B) Th’ problem is that while I can see an older, cynical Heinlein thinking that gullible people should get what they deserve, I don’t see the social activist Heinlein of the '50s (he wrote a book about grassroots politics and dirty tricks) or the '60s (he took out ads in papers to inform people of what he saw as impending disasters) as willing or able to do stay quiet. And every date I’ve seen on that quote has put it before about 1965.

Like I said, I can’t prove it, but hell, if nothing else, I can’t imagine Heinlein not mentioning it in Grumbles from the Grave, if only to confirm the quote.

Fenris

there’ a woman in ireland at the moment sueing the Co$ for emotional harm and so on.
i wish her luck.

and after reading the operation clambake site, i wish her a big settlement, and for the Co$ to be declared a cult and a fraud in the courts.

but i’m an optimist.

and an SP!

Nor have I; and like you, I’ve heard that he said it to any number of different science fiction writers.

The oddest variant I heard–and the one that first made me think the whole story was bunk–was from a friend who insisted that Hubbard, Heinlein, and Frank Herbert had a bet to see who could make the most money by starting his own religion. Hubbard got the job done so quickly, the others never had a chance to start.

It took me six months to convince my friend that this was not true.
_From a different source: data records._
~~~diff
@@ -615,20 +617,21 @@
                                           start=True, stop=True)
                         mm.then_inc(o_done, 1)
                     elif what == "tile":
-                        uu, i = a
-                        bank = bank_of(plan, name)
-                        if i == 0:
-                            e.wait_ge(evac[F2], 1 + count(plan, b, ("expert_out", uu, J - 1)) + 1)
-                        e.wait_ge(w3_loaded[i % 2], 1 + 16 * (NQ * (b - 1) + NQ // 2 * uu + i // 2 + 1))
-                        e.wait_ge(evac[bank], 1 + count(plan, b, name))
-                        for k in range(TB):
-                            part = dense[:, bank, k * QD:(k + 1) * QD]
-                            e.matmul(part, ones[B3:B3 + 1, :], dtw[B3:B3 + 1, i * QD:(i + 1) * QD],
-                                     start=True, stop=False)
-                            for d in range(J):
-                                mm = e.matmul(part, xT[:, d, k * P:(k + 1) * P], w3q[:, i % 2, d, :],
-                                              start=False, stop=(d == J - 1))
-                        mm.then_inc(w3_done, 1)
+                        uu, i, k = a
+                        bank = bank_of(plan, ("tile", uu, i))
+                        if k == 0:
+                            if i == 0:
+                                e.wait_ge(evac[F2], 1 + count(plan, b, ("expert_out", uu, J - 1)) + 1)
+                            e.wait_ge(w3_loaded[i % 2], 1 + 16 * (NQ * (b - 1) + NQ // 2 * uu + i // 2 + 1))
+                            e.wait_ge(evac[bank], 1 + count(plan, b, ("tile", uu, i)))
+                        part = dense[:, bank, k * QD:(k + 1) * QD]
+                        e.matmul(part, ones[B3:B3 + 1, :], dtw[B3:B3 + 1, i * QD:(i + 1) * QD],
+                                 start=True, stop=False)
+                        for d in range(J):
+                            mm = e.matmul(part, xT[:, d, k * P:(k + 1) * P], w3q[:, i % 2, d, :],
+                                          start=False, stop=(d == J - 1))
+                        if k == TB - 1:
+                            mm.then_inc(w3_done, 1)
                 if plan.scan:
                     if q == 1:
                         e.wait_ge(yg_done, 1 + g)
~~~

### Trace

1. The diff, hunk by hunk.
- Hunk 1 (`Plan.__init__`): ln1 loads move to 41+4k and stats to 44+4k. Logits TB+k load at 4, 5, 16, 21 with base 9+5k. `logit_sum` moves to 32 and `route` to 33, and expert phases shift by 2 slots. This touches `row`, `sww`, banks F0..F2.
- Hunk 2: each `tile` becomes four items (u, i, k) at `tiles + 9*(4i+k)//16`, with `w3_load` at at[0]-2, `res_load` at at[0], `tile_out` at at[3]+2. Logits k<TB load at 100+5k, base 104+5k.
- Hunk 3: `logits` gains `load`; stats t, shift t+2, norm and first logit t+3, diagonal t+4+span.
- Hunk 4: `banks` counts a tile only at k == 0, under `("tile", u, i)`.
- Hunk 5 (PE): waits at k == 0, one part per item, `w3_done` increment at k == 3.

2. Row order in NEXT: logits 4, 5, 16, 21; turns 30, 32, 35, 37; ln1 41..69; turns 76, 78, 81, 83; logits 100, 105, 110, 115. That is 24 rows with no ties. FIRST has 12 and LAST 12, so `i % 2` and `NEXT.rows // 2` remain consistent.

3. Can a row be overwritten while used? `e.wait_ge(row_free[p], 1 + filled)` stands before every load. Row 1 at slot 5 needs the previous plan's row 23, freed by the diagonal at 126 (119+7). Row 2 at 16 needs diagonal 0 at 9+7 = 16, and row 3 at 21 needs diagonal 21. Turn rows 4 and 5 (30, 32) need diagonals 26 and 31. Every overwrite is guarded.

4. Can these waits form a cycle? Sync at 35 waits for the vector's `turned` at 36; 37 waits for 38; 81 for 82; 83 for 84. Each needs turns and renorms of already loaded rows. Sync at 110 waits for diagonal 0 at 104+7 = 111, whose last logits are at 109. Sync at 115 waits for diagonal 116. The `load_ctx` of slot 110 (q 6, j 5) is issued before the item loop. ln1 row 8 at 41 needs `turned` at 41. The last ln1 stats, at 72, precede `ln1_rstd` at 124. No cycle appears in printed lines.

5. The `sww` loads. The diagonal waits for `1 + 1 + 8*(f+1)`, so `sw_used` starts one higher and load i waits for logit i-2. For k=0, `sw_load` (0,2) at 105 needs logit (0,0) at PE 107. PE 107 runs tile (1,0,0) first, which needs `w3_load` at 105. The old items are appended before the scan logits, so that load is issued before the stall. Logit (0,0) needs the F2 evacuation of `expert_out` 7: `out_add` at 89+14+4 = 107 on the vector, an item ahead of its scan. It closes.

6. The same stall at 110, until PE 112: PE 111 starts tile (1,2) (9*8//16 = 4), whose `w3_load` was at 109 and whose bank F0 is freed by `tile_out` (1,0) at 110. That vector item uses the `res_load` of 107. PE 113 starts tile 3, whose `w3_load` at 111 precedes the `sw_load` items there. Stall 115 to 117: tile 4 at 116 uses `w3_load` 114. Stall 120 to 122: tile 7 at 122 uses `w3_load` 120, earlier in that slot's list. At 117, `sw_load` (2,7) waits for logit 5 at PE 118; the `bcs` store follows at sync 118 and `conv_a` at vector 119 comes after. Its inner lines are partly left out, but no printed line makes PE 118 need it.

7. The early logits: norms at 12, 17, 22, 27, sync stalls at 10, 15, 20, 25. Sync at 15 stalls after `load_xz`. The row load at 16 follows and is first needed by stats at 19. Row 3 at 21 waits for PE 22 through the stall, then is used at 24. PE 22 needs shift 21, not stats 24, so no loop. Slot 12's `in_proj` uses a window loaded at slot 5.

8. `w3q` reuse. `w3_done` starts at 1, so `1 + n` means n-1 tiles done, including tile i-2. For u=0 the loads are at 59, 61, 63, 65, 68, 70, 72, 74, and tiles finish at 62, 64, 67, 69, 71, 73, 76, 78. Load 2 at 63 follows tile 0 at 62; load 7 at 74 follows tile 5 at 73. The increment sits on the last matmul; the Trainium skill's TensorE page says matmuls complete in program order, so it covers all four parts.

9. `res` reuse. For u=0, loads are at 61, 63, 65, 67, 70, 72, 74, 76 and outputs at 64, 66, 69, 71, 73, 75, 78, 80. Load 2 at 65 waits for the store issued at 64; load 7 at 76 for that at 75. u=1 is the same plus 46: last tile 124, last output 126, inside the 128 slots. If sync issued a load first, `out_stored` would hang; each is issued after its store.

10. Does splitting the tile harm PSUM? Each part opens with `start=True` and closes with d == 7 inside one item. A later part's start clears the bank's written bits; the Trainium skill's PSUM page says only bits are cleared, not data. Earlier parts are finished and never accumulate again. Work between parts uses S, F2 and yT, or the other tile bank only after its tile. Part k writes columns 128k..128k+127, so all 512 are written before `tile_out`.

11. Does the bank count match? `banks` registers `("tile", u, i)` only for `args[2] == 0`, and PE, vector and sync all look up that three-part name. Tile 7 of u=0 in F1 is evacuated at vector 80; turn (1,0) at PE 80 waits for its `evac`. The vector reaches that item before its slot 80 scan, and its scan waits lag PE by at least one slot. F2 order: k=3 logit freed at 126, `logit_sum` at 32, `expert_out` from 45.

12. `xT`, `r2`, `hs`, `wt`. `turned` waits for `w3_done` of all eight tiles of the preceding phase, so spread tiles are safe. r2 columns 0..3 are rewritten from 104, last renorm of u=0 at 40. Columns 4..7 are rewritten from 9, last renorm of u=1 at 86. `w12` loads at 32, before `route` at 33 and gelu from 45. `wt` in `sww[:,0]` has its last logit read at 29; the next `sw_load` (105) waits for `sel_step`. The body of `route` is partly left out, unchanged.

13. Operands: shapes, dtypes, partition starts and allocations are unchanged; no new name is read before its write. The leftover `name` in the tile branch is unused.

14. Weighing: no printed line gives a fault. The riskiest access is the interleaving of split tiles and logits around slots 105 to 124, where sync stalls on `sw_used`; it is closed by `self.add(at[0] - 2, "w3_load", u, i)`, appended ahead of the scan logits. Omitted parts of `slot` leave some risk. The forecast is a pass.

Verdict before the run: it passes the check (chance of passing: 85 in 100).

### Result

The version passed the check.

This page goes into a bit of detail about the rumor that Hubbard admitted he was starting a religion to make money; apparently, Theodore Sturgeon has claimed that Hubbard said it to him, but that it was nothing more than an off-hand joke.
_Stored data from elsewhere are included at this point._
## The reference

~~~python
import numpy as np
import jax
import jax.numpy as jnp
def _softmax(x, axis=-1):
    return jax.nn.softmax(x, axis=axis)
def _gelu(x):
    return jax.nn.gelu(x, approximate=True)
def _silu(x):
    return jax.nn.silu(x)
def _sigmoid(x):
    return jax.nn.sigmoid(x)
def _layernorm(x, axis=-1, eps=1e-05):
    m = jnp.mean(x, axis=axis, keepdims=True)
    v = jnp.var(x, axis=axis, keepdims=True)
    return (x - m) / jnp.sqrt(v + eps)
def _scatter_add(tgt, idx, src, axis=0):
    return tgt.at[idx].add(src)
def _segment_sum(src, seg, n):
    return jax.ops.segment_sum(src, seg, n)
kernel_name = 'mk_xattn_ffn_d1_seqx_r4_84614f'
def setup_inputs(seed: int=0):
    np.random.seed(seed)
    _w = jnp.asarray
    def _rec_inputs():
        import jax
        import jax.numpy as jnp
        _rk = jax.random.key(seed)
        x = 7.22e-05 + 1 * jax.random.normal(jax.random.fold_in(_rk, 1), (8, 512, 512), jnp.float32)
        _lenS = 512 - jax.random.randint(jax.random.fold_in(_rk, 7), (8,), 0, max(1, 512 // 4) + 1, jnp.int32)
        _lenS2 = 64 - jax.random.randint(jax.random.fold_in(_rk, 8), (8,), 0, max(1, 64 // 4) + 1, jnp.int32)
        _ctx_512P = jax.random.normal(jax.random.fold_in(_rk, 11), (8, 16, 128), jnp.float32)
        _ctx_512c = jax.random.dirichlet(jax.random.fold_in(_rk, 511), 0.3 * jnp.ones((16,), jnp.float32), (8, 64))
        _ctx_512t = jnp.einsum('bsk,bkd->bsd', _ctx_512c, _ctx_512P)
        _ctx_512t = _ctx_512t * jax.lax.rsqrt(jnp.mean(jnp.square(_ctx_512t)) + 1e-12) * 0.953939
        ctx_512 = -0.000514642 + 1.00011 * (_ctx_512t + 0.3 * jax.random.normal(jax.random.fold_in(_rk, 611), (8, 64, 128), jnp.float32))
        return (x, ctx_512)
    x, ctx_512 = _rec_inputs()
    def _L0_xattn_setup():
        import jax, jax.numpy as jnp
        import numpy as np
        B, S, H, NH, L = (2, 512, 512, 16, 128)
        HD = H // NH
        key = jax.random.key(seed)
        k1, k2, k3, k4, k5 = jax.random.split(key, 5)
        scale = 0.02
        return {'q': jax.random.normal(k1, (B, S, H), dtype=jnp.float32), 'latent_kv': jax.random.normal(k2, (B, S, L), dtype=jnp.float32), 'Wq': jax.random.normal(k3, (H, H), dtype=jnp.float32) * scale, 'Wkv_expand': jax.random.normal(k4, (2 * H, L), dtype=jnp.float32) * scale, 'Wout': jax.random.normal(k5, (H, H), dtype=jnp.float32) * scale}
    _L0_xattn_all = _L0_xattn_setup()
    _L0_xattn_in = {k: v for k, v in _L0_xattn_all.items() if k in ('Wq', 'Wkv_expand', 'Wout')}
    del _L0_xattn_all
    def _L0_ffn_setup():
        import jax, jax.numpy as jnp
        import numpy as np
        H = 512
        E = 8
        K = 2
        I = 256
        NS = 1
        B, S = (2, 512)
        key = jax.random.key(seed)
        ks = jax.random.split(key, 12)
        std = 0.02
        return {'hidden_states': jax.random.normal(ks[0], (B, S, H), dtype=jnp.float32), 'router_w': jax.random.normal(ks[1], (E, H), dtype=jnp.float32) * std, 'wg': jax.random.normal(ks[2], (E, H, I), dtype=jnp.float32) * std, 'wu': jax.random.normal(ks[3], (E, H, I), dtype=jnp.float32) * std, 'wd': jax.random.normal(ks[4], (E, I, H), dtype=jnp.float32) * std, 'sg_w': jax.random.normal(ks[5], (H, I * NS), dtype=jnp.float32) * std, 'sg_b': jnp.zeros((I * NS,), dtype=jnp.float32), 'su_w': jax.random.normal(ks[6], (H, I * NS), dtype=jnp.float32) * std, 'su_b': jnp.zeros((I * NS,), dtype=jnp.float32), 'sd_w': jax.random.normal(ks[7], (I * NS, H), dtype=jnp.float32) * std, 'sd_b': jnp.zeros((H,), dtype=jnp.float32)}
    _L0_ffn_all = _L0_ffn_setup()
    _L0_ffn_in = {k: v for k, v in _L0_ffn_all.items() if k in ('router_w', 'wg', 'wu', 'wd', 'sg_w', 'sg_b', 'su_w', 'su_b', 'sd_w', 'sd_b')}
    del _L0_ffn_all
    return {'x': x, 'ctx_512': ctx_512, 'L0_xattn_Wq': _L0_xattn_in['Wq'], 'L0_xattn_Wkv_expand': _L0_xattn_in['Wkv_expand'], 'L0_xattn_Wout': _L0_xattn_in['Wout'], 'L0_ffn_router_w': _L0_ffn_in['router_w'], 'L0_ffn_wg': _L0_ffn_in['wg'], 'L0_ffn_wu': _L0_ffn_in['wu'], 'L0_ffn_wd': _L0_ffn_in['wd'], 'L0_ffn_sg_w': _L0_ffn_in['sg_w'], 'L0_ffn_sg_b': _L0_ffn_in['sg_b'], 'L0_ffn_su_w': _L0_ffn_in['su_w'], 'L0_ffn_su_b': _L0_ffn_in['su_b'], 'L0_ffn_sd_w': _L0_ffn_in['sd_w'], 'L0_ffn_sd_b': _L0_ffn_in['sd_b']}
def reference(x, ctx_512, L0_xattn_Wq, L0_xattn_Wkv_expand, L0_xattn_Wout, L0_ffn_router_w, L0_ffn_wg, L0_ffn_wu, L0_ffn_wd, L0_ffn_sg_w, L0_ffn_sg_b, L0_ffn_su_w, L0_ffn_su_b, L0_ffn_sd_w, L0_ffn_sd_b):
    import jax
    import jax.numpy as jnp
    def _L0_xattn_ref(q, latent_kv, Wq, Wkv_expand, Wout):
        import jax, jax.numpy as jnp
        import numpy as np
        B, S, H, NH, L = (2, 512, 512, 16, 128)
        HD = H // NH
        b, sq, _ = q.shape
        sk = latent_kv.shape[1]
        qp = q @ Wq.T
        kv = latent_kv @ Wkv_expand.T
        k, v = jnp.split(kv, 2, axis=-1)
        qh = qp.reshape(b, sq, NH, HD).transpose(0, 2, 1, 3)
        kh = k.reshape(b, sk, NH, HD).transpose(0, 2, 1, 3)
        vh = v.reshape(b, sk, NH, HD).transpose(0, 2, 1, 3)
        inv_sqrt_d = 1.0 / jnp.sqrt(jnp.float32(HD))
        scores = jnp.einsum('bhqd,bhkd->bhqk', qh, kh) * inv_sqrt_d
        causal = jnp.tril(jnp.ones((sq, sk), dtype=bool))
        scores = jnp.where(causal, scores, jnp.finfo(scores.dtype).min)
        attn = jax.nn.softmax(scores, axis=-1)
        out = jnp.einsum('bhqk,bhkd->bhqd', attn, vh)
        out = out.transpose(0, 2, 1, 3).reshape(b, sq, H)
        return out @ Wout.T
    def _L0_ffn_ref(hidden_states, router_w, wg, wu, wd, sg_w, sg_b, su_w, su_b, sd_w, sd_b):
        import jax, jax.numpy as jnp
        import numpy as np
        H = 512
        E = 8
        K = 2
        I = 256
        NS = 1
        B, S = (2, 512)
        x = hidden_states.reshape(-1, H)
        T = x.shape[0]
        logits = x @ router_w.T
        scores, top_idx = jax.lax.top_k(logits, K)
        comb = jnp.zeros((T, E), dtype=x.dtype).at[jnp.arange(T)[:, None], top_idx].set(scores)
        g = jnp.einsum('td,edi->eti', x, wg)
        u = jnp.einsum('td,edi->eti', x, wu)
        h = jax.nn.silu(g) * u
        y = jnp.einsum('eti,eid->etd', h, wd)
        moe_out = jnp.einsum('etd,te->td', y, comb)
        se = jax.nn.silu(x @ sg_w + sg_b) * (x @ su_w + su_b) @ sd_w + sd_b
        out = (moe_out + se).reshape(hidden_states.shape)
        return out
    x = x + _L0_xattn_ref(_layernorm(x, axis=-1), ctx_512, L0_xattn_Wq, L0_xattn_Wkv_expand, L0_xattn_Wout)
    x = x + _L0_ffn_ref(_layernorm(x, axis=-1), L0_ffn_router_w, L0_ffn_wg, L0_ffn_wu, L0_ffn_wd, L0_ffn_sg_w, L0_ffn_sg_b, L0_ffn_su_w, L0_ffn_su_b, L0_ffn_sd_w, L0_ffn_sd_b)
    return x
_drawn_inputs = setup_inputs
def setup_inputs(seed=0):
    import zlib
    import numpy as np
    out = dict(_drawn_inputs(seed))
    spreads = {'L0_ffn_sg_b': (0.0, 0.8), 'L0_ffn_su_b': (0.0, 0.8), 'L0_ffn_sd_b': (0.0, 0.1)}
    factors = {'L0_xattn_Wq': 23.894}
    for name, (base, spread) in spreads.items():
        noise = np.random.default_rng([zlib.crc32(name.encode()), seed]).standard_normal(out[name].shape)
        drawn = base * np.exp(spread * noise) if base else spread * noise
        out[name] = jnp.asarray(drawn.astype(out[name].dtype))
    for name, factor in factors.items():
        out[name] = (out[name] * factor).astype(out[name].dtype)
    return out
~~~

I wish Douglas Adams would have started a religion instead. I bet that would have been a blast.

(But for the record, Adams was an atheist. I think the only song played at his memorial service was “Paperback Writer”.)

Actually, Sturgeon at least makes some sense in terms of the time frame and Sturgeon doesn’t have the same kind of axe to grind that say, DeCamp would have had. I’d swear that Ellison said that Hubbard said it to him*, but for reasons listed above, I don’t buy it.

Fenris

*I can’t swear that I remember Ellison saying this: I’m going on a 20-some year old memory, so take my recollection with a grain or ten of salt

At one time, my wife’s uncle Bob Guinn was the publisher of Galaxy Science Fiction Magazine. At a certain point in time – in the 1950’s I think, or the early 1960’s – Guinn made a decision not to accept certain stuff from Hubbard. I’m a little foggy now, but IIRC what he would no longer accept was advertisements. Unfortunately, Bob Guinn passed away some years ago, and I never got the exact story as to what his reasons were or any other details.

First off, as I am an atheist, none of them are my tales.

Secondly, I stand by what I said. They are believable in that order. The reason is complexity. If you strip away alot of the trappings of Christian mythology, (present mostly because the religion was born of ancient Judaism, and not essential parts of the religion if they are considered part of it at all), then Christianity is relatively simple. Monotheism is simpler than polythiesm, thus more believable.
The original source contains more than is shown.